> Required action: Find the lines in the records below that contain "outT", and report each of them.

*** Opening Exercise materials ***

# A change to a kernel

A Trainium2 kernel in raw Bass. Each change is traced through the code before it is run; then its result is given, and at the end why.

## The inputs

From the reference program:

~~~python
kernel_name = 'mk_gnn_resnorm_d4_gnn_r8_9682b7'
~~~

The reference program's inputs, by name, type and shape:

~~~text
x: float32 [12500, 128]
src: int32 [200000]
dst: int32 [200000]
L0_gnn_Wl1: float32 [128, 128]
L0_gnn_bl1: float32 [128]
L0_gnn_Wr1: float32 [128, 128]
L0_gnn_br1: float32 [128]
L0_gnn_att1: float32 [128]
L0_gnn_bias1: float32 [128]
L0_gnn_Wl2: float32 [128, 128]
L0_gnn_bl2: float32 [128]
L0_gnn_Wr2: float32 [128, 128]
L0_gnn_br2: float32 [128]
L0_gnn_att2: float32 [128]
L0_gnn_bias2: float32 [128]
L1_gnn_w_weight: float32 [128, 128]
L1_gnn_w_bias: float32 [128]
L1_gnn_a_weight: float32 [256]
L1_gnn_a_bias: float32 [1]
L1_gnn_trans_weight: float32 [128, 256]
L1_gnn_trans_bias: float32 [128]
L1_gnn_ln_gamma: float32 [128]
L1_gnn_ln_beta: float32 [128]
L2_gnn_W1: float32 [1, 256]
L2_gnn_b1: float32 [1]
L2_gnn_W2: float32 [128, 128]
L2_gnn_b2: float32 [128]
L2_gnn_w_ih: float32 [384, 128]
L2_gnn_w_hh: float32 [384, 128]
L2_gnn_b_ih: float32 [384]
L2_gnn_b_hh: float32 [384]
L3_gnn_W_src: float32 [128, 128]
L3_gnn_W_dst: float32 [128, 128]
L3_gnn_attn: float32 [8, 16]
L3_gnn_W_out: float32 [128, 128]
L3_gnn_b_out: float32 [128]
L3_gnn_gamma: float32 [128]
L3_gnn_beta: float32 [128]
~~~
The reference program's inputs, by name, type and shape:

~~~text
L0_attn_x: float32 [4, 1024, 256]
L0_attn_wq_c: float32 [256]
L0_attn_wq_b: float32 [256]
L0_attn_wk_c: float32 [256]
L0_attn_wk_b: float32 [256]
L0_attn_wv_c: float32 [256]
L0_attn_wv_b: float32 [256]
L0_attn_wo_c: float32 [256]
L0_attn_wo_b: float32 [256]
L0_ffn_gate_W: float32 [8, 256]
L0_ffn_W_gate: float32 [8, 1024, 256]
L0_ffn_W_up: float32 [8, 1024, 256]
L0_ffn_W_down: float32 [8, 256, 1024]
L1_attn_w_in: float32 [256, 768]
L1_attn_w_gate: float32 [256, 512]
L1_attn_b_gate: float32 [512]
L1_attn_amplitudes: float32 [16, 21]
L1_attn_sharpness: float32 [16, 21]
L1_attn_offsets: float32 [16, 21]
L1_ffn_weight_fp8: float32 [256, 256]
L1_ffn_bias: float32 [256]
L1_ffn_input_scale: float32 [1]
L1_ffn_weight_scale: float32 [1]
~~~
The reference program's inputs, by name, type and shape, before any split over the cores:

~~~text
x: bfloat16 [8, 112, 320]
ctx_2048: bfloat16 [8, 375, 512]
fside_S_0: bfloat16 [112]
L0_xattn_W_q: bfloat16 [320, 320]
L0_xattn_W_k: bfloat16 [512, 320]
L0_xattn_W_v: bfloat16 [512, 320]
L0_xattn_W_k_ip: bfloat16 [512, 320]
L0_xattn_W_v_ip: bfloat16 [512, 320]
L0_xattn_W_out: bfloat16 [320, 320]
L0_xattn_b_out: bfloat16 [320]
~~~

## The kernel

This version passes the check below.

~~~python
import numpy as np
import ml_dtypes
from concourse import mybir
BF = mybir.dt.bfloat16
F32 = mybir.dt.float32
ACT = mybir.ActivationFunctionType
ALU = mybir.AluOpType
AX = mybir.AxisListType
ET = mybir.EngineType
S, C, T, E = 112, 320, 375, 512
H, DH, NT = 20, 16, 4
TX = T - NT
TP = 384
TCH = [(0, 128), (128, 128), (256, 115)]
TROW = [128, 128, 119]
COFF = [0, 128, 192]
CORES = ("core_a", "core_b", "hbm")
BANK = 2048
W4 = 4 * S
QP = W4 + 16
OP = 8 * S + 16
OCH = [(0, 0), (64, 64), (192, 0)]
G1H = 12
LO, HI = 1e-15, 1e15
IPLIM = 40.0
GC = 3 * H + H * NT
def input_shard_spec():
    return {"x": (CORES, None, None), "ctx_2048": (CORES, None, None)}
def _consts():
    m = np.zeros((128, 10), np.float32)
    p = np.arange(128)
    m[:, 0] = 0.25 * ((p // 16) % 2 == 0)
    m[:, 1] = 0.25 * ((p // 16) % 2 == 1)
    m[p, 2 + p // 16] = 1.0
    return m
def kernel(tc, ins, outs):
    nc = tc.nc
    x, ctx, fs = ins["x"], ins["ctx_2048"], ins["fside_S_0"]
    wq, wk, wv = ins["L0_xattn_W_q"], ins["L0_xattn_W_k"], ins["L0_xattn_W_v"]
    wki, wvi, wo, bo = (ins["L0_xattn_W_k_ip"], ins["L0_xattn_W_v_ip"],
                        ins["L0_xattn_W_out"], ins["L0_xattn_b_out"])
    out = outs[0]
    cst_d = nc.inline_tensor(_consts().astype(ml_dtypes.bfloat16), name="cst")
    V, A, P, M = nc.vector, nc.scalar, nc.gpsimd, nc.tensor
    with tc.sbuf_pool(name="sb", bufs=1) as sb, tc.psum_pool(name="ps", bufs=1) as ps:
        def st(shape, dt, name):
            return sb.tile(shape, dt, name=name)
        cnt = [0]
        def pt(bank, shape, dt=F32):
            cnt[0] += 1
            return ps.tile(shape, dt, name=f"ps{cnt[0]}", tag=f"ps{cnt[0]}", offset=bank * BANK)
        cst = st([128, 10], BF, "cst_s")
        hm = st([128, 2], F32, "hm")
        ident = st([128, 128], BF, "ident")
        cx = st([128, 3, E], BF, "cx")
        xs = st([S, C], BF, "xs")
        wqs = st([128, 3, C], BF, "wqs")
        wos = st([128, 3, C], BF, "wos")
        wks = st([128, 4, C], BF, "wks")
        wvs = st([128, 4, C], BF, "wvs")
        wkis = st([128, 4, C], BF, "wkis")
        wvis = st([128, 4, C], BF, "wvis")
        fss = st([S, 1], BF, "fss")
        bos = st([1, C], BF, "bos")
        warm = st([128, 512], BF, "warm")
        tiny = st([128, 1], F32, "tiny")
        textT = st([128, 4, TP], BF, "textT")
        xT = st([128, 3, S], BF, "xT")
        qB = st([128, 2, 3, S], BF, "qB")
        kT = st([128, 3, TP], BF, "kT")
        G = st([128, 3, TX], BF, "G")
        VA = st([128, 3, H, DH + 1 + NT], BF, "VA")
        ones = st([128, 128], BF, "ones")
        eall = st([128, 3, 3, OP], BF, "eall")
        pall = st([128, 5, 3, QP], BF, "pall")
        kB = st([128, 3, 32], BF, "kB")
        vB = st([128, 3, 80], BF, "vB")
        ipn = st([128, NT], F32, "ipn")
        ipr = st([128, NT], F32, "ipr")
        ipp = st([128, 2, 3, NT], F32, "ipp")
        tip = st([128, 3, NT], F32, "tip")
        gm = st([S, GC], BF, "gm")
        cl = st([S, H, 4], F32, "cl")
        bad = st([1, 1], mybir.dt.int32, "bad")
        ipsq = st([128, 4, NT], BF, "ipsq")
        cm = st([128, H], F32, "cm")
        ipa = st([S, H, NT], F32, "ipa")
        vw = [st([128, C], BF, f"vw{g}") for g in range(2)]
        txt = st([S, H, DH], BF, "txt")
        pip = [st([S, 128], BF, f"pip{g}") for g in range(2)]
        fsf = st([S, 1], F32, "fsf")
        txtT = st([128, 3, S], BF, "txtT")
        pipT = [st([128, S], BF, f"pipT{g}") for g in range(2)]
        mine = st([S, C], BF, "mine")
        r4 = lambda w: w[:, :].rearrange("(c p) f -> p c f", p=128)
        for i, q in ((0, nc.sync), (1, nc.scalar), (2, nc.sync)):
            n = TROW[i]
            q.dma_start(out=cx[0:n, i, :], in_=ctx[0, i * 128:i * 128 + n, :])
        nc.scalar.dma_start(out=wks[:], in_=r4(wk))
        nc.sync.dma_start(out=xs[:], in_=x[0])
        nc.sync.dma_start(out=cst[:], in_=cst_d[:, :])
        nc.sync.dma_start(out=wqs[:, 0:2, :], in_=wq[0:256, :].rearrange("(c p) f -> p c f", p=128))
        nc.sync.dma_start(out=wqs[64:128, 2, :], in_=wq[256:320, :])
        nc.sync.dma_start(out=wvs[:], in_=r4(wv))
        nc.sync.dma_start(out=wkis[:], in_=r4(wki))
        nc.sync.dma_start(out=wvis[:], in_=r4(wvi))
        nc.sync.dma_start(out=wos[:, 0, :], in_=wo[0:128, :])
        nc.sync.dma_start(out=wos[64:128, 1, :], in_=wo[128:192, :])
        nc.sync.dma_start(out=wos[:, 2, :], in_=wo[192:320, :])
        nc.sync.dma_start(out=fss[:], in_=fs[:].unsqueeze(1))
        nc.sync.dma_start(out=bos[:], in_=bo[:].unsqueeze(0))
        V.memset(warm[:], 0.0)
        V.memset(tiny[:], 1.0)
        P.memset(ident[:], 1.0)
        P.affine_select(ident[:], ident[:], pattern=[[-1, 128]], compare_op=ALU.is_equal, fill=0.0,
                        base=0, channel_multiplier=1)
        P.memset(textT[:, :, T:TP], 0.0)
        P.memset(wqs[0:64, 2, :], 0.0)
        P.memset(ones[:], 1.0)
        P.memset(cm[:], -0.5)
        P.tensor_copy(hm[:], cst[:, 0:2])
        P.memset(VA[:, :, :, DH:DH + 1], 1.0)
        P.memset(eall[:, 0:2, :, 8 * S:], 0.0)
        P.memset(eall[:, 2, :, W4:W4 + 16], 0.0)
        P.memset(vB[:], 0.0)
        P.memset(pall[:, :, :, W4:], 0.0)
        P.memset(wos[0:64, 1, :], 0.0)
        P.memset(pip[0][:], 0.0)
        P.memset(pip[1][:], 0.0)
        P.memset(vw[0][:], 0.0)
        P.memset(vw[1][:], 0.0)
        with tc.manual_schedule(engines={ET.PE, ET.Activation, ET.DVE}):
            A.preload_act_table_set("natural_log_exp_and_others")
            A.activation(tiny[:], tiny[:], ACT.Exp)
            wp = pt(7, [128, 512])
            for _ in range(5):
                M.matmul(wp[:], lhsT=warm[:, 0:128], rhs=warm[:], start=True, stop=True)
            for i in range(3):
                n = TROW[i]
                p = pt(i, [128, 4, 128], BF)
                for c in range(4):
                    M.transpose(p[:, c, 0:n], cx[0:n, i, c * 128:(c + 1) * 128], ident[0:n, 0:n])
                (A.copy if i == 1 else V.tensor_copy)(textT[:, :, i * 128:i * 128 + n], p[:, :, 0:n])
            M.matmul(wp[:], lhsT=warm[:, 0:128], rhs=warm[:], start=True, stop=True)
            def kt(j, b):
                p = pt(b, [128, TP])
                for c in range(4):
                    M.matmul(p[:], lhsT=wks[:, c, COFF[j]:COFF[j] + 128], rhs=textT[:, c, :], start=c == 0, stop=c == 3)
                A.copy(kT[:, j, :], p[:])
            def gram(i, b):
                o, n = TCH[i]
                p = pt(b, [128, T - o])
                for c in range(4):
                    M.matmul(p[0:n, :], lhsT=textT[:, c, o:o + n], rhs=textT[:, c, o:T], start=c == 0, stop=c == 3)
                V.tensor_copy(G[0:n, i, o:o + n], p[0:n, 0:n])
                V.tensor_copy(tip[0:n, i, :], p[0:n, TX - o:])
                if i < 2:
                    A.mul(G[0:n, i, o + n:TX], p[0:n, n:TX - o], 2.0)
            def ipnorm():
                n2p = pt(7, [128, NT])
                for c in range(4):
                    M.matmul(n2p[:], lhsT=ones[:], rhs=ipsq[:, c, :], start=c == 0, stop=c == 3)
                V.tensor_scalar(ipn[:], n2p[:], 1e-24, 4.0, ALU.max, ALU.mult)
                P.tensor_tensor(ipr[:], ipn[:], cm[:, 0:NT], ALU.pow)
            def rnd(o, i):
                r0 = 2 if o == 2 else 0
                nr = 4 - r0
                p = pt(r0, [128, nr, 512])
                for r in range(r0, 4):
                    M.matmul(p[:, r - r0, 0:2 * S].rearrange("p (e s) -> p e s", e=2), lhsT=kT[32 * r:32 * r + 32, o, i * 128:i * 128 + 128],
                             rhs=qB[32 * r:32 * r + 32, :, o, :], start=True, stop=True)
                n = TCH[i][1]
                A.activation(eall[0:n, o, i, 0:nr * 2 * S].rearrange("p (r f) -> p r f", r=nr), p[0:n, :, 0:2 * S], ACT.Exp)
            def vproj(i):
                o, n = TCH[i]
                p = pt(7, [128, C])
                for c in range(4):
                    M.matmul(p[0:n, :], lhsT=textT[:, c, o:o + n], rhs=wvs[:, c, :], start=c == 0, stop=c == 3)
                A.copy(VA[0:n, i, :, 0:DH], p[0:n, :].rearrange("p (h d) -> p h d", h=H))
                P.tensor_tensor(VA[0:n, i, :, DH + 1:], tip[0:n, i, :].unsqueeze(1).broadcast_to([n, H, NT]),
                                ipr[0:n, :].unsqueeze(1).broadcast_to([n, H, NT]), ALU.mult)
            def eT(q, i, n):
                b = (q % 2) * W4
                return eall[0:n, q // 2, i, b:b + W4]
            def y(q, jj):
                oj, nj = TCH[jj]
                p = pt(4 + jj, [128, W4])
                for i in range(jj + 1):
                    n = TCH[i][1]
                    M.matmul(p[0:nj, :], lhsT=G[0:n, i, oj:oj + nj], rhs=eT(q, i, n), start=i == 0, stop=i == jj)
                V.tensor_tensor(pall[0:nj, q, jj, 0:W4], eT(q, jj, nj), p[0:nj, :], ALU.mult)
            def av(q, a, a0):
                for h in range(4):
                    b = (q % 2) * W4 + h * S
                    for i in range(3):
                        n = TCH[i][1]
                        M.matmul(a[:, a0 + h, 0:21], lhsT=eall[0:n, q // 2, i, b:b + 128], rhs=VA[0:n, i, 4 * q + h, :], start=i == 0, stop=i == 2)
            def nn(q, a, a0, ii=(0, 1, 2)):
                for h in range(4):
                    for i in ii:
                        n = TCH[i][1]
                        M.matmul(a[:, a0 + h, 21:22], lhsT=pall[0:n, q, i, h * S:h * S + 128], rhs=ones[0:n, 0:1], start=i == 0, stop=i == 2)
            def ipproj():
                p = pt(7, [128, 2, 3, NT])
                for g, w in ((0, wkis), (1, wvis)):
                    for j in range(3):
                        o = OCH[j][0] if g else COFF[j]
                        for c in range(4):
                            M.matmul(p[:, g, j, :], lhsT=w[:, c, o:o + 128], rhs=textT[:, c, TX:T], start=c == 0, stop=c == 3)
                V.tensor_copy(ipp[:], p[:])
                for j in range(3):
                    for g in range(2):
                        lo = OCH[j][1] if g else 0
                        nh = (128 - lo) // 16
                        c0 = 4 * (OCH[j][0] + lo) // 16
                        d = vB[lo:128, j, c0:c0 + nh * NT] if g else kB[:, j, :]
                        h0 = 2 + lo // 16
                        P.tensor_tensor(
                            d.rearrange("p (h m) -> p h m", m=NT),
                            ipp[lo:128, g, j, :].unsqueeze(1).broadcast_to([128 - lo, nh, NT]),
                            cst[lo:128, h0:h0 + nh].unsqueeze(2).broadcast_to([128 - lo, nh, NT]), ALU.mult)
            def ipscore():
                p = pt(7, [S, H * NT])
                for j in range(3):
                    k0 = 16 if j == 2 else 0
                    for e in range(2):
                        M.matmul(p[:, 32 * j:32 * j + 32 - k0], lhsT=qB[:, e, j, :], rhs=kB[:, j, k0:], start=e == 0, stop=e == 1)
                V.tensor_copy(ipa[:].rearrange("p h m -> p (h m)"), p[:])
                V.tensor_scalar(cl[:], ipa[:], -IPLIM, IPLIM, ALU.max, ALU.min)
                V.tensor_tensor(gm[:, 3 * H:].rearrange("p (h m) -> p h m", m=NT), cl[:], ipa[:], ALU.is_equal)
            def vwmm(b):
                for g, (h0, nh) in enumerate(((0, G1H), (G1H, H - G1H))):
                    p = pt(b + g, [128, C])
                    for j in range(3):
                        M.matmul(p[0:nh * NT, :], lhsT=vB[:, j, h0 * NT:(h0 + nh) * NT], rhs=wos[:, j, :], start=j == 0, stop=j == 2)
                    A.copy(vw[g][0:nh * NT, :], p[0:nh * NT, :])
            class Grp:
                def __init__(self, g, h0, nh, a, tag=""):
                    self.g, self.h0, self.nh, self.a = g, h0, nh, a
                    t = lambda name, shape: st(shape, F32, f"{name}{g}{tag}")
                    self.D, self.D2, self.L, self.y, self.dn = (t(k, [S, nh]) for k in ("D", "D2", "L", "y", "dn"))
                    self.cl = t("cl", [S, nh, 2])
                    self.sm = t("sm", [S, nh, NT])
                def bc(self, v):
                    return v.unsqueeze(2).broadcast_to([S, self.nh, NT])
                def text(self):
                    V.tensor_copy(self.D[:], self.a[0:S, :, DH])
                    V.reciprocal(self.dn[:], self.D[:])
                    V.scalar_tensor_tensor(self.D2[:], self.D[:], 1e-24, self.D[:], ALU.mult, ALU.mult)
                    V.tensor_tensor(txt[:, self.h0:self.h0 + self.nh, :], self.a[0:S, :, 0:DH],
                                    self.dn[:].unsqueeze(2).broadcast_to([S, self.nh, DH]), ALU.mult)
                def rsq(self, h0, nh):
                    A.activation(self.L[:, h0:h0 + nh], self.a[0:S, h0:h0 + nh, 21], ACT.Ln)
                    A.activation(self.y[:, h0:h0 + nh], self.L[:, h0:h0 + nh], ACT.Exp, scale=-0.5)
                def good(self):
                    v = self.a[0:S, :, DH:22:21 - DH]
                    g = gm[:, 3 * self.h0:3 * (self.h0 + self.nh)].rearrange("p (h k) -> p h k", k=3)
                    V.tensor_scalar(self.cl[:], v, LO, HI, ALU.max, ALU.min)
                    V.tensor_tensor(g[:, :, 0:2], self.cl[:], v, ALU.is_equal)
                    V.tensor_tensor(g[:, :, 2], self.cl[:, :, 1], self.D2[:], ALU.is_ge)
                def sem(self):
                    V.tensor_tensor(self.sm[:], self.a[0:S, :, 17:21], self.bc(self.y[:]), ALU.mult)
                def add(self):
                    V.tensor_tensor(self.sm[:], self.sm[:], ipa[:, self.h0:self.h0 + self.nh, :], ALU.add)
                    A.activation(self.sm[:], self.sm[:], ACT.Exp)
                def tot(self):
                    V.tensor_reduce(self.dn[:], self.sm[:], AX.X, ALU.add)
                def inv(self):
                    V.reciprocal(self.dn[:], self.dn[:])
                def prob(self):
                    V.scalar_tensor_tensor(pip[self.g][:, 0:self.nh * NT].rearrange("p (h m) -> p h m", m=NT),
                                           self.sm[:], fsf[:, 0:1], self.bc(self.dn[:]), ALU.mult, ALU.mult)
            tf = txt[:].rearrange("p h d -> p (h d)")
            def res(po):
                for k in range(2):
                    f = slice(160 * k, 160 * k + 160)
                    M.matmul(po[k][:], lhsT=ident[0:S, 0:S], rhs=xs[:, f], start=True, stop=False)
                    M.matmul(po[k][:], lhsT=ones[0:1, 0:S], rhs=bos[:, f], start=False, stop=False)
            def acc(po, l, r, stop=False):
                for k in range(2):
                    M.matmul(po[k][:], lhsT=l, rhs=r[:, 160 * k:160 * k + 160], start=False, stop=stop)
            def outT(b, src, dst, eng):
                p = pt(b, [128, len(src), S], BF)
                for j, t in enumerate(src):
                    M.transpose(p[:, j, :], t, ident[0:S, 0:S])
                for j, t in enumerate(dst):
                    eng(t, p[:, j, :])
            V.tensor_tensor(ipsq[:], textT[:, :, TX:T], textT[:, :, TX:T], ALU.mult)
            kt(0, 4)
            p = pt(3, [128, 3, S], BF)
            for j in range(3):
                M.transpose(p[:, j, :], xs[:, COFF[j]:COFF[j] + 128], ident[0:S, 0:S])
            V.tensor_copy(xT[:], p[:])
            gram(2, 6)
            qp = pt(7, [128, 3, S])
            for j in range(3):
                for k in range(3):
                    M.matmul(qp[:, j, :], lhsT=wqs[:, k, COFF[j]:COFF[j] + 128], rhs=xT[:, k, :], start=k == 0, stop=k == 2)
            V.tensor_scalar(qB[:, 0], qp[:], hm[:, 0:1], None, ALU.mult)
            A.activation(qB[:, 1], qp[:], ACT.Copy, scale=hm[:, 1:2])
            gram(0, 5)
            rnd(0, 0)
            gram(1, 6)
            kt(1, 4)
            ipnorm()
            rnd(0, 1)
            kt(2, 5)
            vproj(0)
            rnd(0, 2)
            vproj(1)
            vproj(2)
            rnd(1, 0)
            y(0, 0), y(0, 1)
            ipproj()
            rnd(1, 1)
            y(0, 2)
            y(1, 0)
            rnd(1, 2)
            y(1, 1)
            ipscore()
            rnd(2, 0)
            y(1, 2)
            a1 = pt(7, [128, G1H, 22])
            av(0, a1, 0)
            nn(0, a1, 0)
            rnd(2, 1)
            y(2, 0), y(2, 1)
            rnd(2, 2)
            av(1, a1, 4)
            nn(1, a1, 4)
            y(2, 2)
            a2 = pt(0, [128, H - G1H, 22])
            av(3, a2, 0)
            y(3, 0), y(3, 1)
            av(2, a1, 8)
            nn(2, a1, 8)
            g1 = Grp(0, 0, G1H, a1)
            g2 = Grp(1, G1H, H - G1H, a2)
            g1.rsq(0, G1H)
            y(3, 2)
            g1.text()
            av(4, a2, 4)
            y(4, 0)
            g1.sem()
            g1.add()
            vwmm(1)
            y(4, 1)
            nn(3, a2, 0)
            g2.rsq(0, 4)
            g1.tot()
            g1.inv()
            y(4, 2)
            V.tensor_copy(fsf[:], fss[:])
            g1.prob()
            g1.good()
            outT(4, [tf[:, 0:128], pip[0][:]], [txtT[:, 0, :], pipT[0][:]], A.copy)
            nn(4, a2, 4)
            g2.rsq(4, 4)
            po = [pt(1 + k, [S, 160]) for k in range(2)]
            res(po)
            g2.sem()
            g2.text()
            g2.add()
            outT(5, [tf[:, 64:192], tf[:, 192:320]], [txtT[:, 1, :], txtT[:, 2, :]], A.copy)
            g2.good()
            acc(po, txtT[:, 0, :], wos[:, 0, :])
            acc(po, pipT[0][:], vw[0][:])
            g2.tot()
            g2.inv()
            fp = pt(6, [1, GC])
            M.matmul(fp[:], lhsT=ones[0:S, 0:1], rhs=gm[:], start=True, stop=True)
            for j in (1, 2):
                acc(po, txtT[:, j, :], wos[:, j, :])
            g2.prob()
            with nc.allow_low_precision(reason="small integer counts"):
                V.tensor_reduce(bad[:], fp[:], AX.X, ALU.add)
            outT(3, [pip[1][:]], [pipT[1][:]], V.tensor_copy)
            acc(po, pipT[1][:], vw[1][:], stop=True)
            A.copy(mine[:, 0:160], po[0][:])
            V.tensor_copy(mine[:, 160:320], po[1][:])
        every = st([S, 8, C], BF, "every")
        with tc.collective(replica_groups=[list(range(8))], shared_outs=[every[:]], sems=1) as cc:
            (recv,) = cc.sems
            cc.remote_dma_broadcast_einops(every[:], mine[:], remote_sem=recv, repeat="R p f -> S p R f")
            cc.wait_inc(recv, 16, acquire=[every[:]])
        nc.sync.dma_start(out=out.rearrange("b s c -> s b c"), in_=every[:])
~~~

*** Closing Exercise materials ***

> Answer:
            def outT(b, src, dst, eng):
            outT(4, [tf[:, 0:128], pip[0][:]], [txtT[:, 0, :], pipT[0][:]], A.copy)
            outT(5, [tf[:, 64:192], tf[:, 192:320]], [txtT[:, 1, :], txtT[:, 2, :]], A.copy)
            outT(3, [pip[1][:]], [pipT[1][:]], V.tensor_copy)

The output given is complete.